1. Based on what you read in this chapter, whats the first step you would have advised...

Question:

1. Based on what you read in this chapter, what’s the first step you would have advised the Hotel Paris to take as part of its new safety and health program, and why?

2. List 10 specific high-risk areas in a typical hotel you believe Lisa and her team should look at now, including examples of the safety or health hazards that they should look for there.

3. Give three specific examples of how Hotel Paris can use HR practices to improve its safety efforts.

4. Write a one-page summary addressing the topic, “How improving safety and health at the Hotel Paris will contribute to us achieving our strategic goals.”


Improving Performance at the Hotel Paris

The New Safety and Health Program

The Hotel Paris’s competitive strategy is “To use superior guest service to differentiate the Hotel Paris properties, and to thereby increase the length of stay and return rate of guests, and thus boost revenues and profitability.” HR manager Lisa Cruz must now formulate functional policies and activities that support this competitive strategy and boost performance, by eliciting the required employee behaviors and competencies.

While “hazardous conditions” might not be the first thing that comes to mind when you think of hotels, Lisa Cruz knew that hazards and safety were in fact serious issues for the Hotel Paris. Indeed, everywhere you look—from the valets leaving car doors open on the driveways to slippery areas around the pools, to thousands of pounds of ammonia, chlorine, and other caustic chemicals that the hotels use each year for cleaning and laundry, hotels provide a fertile environment for accidents. Obviously, hazardous conditions are bad for the Hotel Paris. They are inhumane for the workers. High accident rates probably reduce employee morale and thus service. And accidents raise the company’s costs and reduce its profitability, for instance, in terms of workers’ compensation claims and absences. Lisa knew that she had to clean up her firm’s occupational safety and health systems, for its employees’ well-being, and to achieve the company’s strategic goals.

Lisa and the CFO reviewed their company’s safety records, and what they found disturbed them. In terms of every safety-related metric they could find, including accident costs per year, lost time due to accidents, workers’ compensation per employee, and number of safety training programs per year, the Hotel Paris compared unfavorably with most other hotel chains and service firms. “Just in terms of extra workers’ compensation costs, the Hotel Paris must be spending $500,000 a year more than we should be,” said the CFO. And that didn’t include lost time due to accidents, or the negative effect accidents had on employee morale, or the cost of litigation (as when, for instance, one guest accidentally burned himself with chlorine that a pool attendant had left unprotected). The CFO authorized Lisa to develop a new safety and health program.

Lisa and her team began by hiring a safety and health consultant, someone who had been an inspector and then manager with OSHA. Based on the analysis, the team then took numerous steps, including the following. First, specially trained teams consisting of someone from Lisa’s HR group, the local hotel’s assistant manager, and three local hotel employees went through each local hotel “with a fine tooth comb,” as Lisa put it. They used an extensive checklist to identify and eliminate unsafe conditions.

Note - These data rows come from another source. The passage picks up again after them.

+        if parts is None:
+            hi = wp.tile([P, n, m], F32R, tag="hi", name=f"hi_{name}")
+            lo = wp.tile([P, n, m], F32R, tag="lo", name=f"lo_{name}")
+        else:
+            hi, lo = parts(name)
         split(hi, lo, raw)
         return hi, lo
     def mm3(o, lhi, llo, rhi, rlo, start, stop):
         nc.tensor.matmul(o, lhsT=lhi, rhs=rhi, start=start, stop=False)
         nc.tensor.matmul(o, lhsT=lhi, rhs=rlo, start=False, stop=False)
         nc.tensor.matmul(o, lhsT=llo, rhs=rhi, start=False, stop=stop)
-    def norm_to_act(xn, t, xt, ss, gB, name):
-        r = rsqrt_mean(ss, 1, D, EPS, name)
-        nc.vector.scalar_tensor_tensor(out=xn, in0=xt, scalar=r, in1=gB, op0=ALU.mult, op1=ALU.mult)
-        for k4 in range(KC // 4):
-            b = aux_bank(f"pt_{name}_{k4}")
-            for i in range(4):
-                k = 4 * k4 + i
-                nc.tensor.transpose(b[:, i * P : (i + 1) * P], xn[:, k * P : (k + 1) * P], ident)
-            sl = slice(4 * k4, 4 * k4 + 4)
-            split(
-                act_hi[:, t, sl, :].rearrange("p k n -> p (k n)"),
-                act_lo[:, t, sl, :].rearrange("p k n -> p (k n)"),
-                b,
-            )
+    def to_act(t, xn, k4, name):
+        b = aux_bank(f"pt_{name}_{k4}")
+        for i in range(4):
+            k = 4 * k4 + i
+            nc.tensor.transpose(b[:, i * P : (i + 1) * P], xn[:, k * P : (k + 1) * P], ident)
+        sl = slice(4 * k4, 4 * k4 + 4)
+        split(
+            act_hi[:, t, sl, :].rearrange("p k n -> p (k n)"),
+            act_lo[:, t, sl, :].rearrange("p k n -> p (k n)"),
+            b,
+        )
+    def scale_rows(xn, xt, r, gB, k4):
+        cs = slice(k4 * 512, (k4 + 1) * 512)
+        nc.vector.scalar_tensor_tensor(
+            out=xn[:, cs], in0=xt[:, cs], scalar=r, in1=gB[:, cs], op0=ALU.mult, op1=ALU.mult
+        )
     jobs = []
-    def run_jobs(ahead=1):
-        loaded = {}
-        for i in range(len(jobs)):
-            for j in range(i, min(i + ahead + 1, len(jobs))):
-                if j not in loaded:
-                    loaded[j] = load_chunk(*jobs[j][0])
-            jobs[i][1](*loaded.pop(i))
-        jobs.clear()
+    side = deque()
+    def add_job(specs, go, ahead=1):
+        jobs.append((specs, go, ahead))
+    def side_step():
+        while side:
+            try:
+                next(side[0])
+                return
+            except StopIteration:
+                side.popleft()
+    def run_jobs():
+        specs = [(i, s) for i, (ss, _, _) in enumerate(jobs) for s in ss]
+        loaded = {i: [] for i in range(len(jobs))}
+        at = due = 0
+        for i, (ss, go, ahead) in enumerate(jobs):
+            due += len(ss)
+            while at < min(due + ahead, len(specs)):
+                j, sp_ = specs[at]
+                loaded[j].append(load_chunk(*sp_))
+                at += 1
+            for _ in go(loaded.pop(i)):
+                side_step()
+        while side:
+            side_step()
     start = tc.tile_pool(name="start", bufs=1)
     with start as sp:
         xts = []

Lisa’s team took other steps. They convinced the Hotel Paris’s board of directors and chairman and CEO to issue a joint statement emphasizing the importance of safety, and the CEO, during a one-month period, visited each hotel to meet with all employees and emphasize safety. The Hotel Paris also contracted with a safety training company. This firm created special online safety programs for the company’s managers, and developed five-day training seminars for the hotels’ staffs. The new programs seem to be effective. Lisa and the CFO were pleased to find, after about a year, that accident costs per year, lost time due to accidents, and workers’ compensation expenses were all down at least 40%. And anecdotal evidence from supervisors suggested that employees feel better about the company’s commitment to them and were providing better service as a result.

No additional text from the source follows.